Каромат в это время с большой группой молодёжи работала на строительстве плотины.
— Да мне, отцу, отвозить, а тем более ей самой с руки вручать, Мухаббатхон, вроде не совсем и удобно. Девчонка же, застесняется…
— Да вы что! Она за такую счастливую весть но знаю какое суюнчи преподнесёт! Расцелует при всём народе…
— Только этого мне старику и но хватало! — рассмеялся Джамалитдин-ака.
— Тогда давайте я передам, коли вы уж девичьих поцелуев бояться стали, — пошутила Мухаббат.
— Вот об этом-то я как раз и хотел тебя попросить. Съезди, доченька, обрадуй свою подружку.
— С удовольствием. Превеликим. Только когда же я попаду к ней, Джамалитдин-ака?
— Сабирджан сегодня вечером погрузит на свою машину продукты для рабочих и завтра с утра выезжает на стройку. Поезжай и ты с ним, вместе и вернётесь, — сказал Джамалитдин-ака, достал из кармана письмо и передал его Мухаббат. — А я тут пока сам за твоим звеном присмотрю.
— А что за ним присматривать, — обиженно отозвалась Мухаббат. — Не детский сад…
— Ну, ну… — успокоил он женщину. — Не горячись. Я в том смысле, что им может что-нибудь неожиданно понадобиться…
Когда Мухаббат пришла к Свете, уже был поздний вечер и в комнатах давно засветили лампы. И сегодня здесь стояло праздничное оживление.
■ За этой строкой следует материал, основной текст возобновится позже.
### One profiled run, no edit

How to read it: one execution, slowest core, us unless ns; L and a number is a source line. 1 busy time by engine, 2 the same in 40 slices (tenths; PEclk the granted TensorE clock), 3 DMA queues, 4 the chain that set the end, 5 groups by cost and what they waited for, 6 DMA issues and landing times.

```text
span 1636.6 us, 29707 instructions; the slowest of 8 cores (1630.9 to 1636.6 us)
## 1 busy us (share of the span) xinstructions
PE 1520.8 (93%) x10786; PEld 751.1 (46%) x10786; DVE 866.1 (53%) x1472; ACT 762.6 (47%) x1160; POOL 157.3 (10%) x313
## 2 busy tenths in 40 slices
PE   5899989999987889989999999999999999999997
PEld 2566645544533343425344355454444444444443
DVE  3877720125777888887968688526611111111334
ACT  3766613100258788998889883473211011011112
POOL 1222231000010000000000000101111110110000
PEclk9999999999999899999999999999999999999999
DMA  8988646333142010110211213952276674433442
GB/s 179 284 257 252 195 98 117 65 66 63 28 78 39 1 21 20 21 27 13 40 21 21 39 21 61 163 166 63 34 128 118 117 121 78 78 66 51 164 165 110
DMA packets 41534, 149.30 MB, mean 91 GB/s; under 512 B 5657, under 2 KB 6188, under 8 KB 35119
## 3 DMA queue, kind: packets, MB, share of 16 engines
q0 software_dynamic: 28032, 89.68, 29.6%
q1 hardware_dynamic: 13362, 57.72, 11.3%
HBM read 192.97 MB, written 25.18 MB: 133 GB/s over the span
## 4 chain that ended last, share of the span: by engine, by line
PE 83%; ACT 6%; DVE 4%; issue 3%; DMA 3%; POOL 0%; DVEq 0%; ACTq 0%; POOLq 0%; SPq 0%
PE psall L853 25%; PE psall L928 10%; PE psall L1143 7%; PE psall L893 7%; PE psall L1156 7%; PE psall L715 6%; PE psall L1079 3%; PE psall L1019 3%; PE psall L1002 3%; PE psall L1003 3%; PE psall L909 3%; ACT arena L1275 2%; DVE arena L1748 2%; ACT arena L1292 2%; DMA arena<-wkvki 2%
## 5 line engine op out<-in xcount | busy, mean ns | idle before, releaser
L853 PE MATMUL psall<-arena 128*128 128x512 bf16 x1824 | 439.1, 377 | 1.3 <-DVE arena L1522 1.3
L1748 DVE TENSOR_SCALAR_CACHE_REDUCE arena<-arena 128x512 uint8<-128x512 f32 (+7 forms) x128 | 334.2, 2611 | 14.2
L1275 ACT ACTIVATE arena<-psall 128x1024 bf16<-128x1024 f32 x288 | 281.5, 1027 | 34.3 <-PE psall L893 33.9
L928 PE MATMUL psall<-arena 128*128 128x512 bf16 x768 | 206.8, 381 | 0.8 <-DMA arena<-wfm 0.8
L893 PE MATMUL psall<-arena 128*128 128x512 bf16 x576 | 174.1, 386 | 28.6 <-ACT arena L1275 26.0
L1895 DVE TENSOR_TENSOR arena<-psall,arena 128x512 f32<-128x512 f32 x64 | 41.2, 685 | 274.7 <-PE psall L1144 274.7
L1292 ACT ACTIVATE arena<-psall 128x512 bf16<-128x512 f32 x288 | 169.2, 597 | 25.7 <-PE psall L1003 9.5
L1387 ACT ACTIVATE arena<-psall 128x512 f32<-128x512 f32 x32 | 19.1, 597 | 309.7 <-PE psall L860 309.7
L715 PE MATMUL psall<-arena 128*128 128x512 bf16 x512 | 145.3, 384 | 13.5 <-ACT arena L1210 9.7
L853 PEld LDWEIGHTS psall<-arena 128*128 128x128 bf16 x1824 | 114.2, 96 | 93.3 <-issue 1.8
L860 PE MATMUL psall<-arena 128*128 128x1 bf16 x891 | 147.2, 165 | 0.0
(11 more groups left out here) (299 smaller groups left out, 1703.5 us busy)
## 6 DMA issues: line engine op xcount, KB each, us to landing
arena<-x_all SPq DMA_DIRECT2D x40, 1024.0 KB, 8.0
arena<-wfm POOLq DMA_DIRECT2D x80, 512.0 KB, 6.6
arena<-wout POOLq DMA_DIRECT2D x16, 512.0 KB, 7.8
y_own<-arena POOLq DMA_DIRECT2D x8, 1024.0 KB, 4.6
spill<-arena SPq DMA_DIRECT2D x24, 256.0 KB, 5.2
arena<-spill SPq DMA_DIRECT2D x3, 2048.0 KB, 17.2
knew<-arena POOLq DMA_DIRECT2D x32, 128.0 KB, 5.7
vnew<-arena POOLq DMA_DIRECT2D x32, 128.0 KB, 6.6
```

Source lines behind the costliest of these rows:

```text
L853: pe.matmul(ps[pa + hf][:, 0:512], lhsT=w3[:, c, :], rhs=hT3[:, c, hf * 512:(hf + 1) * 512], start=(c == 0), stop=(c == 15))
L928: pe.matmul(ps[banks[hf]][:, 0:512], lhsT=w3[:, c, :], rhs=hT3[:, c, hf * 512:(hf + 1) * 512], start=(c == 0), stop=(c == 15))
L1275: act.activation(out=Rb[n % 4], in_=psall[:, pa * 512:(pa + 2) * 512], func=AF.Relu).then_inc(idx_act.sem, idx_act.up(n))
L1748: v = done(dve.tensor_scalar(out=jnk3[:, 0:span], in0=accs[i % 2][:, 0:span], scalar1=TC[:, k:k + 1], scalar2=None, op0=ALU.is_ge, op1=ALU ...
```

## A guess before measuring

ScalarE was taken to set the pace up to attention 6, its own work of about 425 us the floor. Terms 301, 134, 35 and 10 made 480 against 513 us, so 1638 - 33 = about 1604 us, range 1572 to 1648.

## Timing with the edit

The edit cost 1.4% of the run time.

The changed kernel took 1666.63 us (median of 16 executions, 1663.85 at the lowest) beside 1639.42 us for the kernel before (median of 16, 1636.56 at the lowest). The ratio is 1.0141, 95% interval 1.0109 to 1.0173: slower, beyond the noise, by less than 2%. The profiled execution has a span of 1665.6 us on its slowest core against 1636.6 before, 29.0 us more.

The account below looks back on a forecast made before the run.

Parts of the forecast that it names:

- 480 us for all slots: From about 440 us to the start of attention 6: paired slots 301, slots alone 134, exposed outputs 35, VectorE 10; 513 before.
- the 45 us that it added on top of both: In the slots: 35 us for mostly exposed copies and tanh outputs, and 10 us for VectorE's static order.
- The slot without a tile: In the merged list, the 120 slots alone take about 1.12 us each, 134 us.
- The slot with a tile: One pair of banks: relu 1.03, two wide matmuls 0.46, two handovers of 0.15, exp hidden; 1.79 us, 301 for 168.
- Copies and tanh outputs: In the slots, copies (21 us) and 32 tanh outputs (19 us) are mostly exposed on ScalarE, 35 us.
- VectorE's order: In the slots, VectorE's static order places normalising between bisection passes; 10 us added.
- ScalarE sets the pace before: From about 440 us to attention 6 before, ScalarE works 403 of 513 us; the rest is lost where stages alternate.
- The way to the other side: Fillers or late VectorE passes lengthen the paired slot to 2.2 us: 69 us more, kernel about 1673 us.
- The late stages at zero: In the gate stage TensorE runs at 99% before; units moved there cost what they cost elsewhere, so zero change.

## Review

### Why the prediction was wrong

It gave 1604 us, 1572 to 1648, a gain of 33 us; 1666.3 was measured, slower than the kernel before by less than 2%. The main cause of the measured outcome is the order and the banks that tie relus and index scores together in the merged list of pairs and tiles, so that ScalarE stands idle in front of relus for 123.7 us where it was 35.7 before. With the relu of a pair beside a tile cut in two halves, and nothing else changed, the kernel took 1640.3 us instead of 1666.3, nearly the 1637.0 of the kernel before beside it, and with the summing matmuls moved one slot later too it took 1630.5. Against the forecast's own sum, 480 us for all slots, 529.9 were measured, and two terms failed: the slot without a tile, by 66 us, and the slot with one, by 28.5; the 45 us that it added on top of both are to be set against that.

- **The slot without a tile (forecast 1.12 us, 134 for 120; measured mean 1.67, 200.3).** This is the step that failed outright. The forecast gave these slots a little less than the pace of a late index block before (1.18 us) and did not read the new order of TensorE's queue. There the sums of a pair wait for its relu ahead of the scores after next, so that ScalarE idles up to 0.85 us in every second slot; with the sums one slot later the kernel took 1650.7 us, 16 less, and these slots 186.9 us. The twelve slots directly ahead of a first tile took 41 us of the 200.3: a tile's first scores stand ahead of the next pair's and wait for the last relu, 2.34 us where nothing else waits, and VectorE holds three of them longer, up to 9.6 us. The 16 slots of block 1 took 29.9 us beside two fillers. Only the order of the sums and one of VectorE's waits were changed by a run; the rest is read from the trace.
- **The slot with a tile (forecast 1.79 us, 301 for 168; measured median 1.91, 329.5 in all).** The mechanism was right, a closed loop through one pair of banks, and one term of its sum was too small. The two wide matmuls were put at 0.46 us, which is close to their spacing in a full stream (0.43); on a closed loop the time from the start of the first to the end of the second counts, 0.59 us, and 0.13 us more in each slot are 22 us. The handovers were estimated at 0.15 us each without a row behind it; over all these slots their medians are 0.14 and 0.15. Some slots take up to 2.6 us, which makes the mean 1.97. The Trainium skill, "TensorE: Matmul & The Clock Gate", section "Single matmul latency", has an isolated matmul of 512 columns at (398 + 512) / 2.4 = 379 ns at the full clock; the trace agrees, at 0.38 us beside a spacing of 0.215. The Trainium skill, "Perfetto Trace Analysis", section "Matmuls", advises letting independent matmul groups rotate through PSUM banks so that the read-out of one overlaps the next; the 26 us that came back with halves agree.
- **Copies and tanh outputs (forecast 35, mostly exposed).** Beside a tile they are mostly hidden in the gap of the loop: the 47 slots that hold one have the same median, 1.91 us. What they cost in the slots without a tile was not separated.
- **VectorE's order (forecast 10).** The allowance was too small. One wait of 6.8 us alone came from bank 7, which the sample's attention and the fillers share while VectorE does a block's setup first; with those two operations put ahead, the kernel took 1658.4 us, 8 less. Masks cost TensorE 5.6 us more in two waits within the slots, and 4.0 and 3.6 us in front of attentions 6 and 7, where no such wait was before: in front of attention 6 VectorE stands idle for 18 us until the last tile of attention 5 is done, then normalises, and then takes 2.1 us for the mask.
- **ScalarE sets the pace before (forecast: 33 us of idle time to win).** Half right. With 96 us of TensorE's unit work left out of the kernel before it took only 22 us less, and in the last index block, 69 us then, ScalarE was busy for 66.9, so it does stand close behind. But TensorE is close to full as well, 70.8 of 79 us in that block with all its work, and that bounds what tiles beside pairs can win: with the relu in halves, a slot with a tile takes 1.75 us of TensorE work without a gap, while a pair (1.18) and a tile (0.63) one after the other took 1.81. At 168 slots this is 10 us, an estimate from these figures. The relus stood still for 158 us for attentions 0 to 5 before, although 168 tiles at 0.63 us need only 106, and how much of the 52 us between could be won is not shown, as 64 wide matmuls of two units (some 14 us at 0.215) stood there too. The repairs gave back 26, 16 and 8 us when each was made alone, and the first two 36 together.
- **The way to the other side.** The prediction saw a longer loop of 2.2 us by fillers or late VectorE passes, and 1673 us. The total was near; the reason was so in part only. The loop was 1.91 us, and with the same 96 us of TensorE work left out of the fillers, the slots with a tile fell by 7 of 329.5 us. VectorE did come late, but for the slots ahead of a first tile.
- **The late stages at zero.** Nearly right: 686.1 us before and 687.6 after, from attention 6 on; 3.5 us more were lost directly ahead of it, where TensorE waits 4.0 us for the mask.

Чувствовалось, правда, и влияние вчерашней недоброй вести, но радость и счастье, переполнявшие сердца так долго но видевшихся людей, брали, конечно, своё. Приходили и уходили близкие и далёкие знакомые, поздравляли Петра Максимовича со счастливым возвращением к семье, желали всем им здоровья и долгих лет жизни.
А знакомых было много. Если Евдокию Васильевну знали и любили за её чуткость и отзывчивость к людям только в том кишлаке, где она жила, то Света была знакома жителям всех относящихся к колхозу «Коммунизм» кишлаков. Да и не только к этому колхозу. Скольким больным она облегчила страдания, помогла встать после болезни на ноги!
Но вот и последние гости разошлись. Мухаббат со Светой перемыли посуду, целой горой скопившуюся у плиты, заварили два чайника чаю и вошли в комнату к Евдокии Васильевне. Здесь сидели и вроде мирно беседовали Пётр Максимович, сама Евдокия Васильевна, тётушка Хаджия с внучонком на руках (мальчишке стало лучше, и она решилась вынести его на улицу) и Санобар-апа. Но что-то с приходом Светы и Мухаббат изменилось. Они поняли это, едва переступили порог. То ли беседа стариков подошла к концу, иссякла, то ли разговаривавшие умолкли чуть ли не на полуслове, чтобы Света с Мухаббат не услышали чего-то, не их ушам предназначавшегося. Оживлённее, чем это нужно было, стали хвалить их за то, что они догадались принести свеженького чайку.
Свете показалось, что разговор шёл о Кате, Рустаме и Фазыле. Но ведь это могло только показаться! Могла и ослышаться. Да и мало ли по какому поводу можно называть эти имена!..
Она поставила чайники на стол и вышла из комнаты. А Мухаббат присела между двумя матерями, своей и Светы, и стала разливать по пиалам чай. Потом налила в себе, сделала несколько глотков и спросила Петра Максимовича:
— Дядя Петя, вы, наверное, про войну рассказывали?